- [Work required] Find the lines holding the string "takes" in the data, then copy all of them.

Dataset excerpts below:

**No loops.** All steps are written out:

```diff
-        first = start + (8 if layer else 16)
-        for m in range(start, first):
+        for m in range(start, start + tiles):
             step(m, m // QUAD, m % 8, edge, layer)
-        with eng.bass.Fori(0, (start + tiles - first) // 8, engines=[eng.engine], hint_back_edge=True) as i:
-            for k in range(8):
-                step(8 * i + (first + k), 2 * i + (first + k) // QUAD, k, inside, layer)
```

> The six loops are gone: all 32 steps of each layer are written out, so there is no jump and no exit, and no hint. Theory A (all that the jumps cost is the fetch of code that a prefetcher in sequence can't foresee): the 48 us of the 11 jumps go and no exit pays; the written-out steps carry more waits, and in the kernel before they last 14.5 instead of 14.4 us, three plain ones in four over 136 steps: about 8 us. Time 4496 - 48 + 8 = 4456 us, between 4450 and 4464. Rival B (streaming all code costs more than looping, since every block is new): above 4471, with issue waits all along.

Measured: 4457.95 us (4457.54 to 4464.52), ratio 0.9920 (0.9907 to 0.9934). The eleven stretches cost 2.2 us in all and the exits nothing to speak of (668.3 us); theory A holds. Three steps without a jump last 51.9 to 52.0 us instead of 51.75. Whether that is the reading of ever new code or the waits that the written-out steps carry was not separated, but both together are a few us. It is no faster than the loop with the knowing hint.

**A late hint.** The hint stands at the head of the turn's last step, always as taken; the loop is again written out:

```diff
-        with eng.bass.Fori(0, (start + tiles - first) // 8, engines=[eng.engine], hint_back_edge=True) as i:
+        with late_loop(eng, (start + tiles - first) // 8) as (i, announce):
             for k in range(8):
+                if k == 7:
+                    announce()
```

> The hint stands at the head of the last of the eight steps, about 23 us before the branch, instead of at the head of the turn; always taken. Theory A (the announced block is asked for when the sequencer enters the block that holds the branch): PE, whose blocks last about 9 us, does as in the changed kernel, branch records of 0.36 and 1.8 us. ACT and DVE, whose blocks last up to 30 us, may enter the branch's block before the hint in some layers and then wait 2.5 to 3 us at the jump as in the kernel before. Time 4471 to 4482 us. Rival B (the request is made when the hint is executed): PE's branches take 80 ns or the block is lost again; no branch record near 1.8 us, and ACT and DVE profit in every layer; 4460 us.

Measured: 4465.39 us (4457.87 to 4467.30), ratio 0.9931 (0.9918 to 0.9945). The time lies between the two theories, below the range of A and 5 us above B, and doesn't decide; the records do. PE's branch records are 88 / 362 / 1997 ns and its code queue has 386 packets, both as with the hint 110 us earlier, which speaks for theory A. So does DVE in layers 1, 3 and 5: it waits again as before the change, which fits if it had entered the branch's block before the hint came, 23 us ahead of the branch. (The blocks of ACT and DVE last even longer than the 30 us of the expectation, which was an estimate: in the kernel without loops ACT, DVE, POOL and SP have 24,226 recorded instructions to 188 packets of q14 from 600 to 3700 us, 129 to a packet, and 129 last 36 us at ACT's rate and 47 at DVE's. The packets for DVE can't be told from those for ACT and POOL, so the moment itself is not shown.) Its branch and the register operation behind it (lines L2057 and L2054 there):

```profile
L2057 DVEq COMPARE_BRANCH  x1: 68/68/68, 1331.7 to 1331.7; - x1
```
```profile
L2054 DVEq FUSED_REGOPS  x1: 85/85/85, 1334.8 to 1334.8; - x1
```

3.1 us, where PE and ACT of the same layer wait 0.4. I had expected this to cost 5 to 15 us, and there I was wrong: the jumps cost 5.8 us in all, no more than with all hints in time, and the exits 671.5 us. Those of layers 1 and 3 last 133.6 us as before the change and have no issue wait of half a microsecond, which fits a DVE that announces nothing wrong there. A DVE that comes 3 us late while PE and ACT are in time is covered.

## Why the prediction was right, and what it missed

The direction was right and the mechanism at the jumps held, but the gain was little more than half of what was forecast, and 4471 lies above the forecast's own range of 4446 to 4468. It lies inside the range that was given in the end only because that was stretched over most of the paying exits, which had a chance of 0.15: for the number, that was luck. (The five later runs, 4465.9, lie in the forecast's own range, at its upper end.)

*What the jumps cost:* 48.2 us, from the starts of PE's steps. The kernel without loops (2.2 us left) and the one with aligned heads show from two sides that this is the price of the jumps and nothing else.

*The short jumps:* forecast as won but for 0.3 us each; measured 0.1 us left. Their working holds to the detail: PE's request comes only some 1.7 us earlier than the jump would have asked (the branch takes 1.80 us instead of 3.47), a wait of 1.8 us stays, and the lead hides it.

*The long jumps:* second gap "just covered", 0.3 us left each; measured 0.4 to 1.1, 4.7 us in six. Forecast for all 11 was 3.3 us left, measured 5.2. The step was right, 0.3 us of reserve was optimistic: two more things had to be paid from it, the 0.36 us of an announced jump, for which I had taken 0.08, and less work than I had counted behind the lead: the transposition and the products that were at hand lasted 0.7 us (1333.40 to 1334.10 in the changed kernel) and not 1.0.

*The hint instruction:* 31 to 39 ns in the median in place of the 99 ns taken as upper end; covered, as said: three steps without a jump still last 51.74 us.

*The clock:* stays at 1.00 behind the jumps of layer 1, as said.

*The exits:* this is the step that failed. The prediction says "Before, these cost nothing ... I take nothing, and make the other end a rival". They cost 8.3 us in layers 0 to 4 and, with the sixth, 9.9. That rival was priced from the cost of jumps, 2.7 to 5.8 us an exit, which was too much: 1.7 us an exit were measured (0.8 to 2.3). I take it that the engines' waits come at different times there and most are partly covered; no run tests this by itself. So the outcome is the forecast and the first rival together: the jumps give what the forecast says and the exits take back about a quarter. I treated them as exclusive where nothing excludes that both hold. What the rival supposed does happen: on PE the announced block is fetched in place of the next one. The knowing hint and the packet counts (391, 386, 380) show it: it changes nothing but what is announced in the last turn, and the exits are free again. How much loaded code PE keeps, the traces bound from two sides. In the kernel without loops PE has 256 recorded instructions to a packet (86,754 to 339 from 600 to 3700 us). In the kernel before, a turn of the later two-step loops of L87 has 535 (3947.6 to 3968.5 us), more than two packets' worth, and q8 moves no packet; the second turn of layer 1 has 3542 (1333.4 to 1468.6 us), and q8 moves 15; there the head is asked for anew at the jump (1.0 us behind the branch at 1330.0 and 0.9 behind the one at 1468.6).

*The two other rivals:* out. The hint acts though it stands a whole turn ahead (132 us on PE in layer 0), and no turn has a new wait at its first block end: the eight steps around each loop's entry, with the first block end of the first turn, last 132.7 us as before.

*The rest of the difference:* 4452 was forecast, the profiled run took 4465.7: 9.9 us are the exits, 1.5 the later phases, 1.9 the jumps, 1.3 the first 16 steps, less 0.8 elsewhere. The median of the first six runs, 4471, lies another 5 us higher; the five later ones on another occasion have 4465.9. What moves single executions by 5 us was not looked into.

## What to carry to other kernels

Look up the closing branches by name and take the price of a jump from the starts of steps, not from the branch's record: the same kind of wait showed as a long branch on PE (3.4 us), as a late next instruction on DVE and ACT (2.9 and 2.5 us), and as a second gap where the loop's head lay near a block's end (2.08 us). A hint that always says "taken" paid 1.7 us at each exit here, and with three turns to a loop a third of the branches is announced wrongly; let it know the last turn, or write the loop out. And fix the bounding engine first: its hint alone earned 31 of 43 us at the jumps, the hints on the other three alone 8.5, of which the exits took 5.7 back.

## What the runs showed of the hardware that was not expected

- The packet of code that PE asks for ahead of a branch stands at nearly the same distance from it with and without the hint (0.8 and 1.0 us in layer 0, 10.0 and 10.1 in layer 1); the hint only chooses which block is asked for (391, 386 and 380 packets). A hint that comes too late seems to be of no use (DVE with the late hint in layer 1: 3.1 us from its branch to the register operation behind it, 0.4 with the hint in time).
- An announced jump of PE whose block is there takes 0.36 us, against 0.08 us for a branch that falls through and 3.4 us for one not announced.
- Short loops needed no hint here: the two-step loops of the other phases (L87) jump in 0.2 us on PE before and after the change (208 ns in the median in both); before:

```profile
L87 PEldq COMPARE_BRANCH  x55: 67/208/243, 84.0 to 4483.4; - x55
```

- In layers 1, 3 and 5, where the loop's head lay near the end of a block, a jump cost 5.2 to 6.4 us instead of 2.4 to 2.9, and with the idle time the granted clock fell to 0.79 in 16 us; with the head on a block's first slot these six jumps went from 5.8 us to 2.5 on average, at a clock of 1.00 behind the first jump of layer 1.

End of Dataset excerpts.

- [Answer space]
*The short jumps:* forecast as won but for 0.3 us each; measured 0.1 us left. Their working holds to the detail: PE's request comes only some 1.7 us earlier than the jump would have asked (the branch takes 1.80 us instead of 3.47), a wait of 1.8 us stays, and the lead hides it.
- An announced jump of PE whose block is there takes 0.36 us, against 0.08 us for a branch that falls through and 3.4 us for one not announced.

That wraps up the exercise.